Lenten Reflection 3.9.12

They say that a lot more gets done if you don’t care who gets the credit. In the New Testament we are told to give without expecting anything in return. That means not even expecting to be thanked. I don’t think that idea goes over very well. Many organizations, including the church, spend a lot of effort recognizing and thanking workers and volunteers. There are gifts and notes and plaques and lunches and parties and all kinds of ways that people are thanked for their efforts especially if they are volunteers. Then there are the big thank you’s like naming a building after a big donor and things like that. The fact is that most people expect to be recognized for their contributions and want to be thanked.
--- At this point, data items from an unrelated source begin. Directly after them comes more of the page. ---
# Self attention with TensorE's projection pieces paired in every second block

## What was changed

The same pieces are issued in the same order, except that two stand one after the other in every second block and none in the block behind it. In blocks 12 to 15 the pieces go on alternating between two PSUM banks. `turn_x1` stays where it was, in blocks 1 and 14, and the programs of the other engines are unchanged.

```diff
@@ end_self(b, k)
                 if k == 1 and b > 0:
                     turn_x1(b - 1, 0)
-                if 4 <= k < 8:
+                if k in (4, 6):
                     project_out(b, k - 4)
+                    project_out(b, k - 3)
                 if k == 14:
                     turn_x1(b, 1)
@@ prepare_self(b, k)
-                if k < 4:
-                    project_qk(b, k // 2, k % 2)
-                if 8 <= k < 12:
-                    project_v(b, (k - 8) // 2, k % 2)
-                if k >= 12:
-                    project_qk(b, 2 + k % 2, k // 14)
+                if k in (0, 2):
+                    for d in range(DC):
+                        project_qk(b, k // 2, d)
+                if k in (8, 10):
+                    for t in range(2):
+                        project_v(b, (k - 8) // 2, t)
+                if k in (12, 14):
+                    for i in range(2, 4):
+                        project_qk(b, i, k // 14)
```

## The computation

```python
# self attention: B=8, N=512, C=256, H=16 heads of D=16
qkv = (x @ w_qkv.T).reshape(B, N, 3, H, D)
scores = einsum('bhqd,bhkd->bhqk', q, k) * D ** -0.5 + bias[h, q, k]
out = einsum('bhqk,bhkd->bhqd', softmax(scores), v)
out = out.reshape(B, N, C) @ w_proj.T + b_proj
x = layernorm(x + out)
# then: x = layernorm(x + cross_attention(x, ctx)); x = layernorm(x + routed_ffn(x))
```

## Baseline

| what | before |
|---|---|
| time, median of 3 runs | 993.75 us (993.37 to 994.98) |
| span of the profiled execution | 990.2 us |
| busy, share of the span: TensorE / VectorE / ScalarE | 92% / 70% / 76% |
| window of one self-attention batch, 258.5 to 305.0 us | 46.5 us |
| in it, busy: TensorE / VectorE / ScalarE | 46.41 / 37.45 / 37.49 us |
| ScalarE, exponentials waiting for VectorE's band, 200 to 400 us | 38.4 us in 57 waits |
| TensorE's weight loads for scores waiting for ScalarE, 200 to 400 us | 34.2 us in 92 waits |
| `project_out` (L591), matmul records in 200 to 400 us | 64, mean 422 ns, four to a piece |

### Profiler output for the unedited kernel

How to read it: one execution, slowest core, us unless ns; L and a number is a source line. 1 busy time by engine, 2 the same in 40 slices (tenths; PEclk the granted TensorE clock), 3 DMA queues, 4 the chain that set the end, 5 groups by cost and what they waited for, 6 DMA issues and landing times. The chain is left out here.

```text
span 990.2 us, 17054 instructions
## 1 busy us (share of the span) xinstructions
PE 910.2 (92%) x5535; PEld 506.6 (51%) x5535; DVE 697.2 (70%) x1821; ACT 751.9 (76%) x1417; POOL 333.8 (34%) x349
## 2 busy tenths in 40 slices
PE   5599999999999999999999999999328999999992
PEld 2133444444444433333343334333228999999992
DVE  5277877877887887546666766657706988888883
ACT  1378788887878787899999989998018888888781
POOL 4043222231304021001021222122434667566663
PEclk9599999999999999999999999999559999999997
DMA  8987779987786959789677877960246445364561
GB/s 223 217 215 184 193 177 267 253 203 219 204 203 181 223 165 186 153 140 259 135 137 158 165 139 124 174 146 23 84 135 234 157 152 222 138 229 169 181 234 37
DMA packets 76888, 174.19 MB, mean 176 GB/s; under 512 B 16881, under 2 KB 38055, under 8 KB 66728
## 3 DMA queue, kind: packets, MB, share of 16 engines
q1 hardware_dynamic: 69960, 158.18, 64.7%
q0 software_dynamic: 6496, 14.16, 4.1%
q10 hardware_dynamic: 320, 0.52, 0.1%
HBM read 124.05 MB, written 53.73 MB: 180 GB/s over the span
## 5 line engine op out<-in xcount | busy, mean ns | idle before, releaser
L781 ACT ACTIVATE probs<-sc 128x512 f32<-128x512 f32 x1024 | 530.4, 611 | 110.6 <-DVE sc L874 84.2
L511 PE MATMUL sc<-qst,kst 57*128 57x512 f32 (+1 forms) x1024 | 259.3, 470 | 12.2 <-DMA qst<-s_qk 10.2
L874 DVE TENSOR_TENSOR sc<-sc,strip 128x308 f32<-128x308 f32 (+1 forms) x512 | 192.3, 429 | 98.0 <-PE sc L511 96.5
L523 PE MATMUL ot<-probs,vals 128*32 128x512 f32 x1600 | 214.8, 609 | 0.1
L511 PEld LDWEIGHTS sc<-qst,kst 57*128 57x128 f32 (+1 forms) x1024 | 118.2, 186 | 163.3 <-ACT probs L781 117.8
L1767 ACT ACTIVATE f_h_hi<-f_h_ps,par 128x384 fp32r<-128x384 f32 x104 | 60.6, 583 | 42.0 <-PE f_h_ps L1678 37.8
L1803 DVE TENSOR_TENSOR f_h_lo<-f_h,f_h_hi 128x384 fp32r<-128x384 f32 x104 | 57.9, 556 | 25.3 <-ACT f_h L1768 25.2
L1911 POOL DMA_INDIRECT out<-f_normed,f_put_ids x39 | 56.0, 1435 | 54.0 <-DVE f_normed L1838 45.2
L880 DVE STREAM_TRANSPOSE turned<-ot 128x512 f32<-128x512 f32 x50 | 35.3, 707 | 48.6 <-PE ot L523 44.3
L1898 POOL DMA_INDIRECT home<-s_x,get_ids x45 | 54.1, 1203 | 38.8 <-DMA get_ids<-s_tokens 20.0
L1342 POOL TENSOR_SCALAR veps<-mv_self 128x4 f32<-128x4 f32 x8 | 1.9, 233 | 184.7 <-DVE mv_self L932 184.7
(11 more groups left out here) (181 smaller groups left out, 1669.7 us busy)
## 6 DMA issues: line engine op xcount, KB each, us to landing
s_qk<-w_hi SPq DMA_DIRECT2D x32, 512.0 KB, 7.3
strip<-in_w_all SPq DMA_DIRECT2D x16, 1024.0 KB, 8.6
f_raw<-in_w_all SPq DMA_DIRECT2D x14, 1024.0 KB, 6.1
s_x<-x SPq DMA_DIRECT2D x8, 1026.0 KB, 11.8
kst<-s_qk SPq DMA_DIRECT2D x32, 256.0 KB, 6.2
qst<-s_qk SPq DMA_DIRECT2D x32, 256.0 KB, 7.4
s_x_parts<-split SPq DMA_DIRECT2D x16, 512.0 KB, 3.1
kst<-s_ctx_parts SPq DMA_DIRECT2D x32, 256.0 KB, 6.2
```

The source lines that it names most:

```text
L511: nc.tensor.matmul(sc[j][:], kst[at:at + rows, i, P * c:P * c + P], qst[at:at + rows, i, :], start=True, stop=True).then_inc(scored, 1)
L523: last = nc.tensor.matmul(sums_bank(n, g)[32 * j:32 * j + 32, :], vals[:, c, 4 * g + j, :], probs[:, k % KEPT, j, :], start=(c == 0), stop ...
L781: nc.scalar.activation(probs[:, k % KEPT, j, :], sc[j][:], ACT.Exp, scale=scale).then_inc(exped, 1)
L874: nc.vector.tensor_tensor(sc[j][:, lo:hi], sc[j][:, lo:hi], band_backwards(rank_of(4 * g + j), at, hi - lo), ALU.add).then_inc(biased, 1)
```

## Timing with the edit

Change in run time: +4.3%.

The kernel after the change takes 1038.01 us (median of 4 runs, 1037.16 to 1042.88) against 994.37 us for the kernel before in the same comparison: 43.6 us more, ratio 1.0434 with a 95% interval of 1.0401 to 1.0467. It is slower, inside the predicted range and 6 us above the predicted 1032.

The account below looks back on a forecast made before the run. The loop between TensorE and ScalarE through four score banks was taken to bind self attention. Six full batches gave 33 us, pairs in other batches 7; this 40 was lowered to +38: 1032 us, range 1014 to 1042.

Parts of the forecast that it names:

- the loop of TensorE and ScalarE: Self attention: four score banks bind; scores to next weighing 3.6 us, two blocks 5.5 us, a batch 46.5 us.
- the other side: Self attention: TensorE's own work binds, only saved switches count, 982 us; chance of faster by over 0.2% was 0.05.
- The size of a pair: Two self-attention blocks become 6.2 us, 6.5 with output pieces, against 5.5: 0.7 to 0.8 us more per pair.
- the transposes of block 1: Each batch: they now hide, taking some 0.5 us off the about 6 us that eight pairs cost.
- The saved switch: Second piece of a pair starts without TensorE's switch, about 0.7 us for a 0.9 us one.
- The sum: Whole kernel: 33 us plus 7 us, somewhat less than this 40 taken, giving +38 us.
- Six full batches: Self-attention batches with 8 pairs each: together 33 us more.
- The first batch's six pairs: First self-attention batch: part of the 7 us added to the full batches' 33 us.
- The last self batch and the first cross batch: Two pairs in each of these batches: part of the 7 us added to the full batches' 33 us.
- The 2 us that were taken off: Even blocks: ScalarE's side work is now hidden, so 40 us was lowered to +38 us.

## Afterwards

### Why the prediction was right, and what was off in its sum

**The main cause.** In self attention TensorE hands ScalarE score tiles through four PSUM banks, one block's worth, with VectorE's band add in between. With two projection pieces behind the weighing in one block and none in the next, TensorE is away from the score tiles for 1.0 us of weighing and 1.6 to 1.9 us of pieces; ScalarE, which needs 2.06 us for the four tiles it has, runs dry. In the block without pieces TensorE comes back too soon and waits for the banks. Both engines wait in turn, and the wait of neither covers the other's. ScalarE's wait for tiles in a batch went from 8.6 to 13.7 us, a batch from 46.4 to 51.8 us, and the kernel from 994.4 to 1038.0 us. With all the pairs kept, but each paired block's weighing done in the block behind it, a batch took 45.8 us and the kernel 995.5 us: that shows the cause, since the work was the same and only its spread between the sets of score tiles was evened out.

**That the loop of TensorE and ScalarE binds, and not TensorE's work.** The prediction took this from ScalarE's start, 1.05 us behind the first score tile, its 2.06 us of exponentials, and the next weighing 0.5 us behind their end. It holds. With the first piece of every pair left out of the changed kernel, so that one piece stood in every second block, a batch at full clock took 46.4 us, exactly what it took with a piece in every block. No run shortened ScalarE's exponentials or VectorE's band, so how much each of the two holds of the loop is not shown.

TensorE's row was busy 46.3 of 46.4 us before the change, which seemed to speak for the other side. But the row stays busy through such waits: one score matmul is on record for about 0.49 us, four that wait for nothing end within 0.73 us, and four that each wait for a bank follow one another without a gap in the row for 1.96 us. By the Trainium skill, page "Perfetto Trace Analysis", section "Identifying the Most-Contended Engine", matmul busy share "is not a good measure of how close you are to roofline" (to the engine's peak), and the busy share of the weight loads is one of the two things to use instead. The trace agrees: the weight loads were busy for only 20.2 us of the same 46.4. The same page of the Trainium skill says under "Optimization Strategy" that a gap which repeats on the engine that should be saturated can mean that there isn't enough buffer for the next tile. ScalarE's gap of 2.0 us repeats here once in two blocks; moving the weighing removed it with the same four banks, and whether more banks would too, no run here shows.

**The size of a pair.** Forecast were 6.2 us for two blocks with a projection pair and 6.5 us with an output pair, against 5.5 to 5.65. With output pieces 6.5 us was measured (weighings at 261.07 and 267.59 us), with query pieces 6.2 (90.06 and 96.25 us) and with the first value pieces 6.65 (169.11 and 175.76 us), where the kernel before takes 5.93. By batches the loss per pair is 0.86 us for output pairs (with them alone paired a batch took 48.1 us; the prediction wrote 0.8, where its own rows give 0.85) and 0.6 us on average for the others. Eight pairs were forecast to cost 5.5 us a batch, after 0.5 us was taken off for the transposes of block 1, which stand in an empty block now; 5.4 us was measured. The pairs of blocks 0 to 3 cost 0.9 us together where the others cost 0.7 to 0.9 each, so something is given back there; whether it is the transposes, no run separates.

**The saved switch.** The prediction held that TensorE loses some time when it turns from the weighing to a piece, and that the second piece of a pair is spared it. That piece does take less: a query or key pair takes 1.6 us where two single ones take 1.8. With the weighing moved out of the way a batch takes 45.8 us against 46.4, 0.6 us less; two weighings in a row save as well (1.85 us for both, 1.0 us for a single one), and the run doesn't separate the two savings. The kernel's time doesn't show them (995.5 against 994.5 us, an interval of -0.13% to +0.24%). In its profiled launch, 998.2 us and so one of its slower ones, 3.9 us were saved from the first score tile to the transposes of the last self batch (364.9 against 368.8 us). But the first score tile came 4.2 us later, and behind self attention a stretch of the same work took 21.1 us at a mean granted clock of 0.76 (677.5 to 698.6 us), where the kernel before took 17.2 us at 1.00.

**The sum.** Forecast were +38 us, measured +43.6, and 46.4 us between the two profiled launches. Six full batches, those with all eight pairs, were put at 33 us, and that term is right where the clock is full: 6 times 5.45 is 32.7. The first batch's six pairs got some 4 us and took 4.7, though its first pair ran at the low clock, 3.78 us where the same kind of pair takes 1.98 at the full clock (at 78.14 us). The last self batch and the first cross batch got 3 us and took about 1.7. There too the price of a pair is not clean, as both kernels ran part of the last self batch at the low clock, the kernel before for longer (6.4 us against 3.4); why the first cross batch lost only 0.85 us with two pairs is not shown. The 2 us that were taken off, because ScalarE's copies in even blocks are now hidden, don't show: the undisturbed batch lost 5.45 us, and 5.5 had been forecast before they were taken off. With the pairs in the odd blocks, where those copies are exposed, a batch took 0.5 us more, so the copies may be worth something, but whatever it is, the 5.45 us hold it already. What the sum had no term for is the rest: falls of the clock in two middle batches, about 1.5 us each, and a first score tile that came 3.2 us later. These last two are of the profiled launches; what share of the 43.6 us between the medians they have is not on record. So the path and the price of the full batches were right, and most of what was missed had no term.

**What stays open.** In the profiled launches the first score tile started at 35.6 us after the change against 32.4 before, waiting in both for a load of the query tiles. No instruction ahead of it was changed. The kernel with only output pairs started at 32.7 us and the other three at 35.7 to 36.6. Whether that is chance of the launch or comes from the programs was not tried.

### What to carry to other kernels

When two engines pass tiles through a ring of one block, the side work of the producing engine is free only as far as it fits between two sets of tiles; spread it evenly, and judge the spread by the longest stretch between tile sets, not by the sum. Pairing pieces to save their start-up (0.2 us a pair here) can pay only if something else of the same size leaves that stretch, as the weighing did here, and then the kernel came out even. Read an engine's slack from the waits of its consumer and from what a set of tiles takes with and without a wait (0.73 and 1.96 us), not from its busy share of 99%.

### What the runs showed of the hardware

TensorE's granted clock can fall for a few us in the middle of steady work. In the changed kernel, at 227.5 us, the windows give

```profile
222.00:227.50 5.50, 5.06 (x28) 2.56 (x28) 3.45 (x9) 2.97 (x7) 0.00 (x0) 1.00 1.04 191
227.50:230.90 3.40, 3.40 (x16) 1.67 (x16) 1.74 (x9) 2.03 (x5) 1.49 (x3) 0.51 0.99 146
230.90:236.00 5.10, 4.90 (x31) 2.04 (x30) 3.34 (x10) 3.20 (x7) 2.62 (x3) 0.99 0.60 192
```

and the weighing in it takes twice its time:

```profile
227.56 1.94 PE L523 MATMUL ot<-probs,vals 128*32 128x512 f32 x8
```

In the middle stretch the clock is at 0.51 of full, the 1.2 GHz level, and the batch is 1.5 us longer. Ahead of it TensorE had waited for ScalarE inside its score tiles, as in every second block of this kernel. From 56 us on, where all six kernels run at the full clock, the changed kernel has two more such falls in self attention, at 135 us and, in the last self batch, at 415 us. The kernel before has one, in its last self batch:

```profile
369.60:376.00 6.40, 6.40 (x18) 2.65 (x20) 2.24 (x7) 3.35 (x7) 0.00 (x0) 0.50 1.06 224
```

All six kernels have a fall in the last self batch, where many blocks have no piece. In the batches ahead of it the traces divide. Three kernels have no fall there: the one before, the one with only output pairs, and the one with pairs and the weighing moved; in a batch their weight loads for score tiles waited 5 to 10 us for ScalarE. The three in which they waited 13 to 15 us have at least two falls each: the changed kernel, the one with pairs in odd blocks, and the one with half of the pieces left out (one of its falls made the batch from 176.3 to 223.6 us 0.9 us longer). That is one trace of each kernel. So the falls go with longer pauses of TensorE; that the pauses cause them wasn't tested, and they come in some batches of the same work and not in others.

In Psalm 22 the writer tells of extolling God to the dead, to posterity, to future generations, to the those yet unborn, to all the families and nations of the earth. The people have been delivered, kept safe, been accompanied through affliction, and the poor have been fed. How has this happened? Who is responsible? The writer celebrates that, “God has done it.” God has done all these things and more. The writer takes no credit for anything. The writer gives no credit to any other source. Everything good and needed is attributed to God. God is the source. God sustains life. God makes it possible to live each day. God gets people through difficulties and problems. God. So the Psalm celebrates, “God has done it.”

I am wondering how things would be different if we took that attitude: If we focused on giving credit to God? What would it be like if we were continually thanking God? What if we were celebrating that each day is a gift from God? What if we praised God for everything that gets accomplished? After all, God is the source. What if we put the focus on God? The sub text here is: What if we put the focus, the gratitude, the appreciation, and the recognition on God and not on us, not on others, not on this one or that one or this organization or that committee, but on God? I think this would eliminate a lot of selfishness and self centeredness. I think it would free us from our insatiable egos that want to be fed acknowledgment and gratitude and recognition and praise. I think it would contribute to our life as other-centered servants and relieve us of all kinds of petty hurt and strife and disappointment. “God has done it.” Try having that for a motto, an affirmation, a response, especially when you are thanked for something. “God has done it.” By taking this approach, I think a lot more would get done and the world would be better for it.

Prayer
We work and strive and exert ourselves and sometimes forget that everything we do is because of what we have been given. We have been given life, and love, and opportunity, and resources. We are only able to live our days because of what has been and is being done for us. May we always remember, “God has done it!” Not only will this bring us greater joy, but it will make the world a better place for everyone. Amen.

Note: Speaking of “God has done it,” Mary Stokes of our congregation celebrates three years of being cancer-free today. Thank God!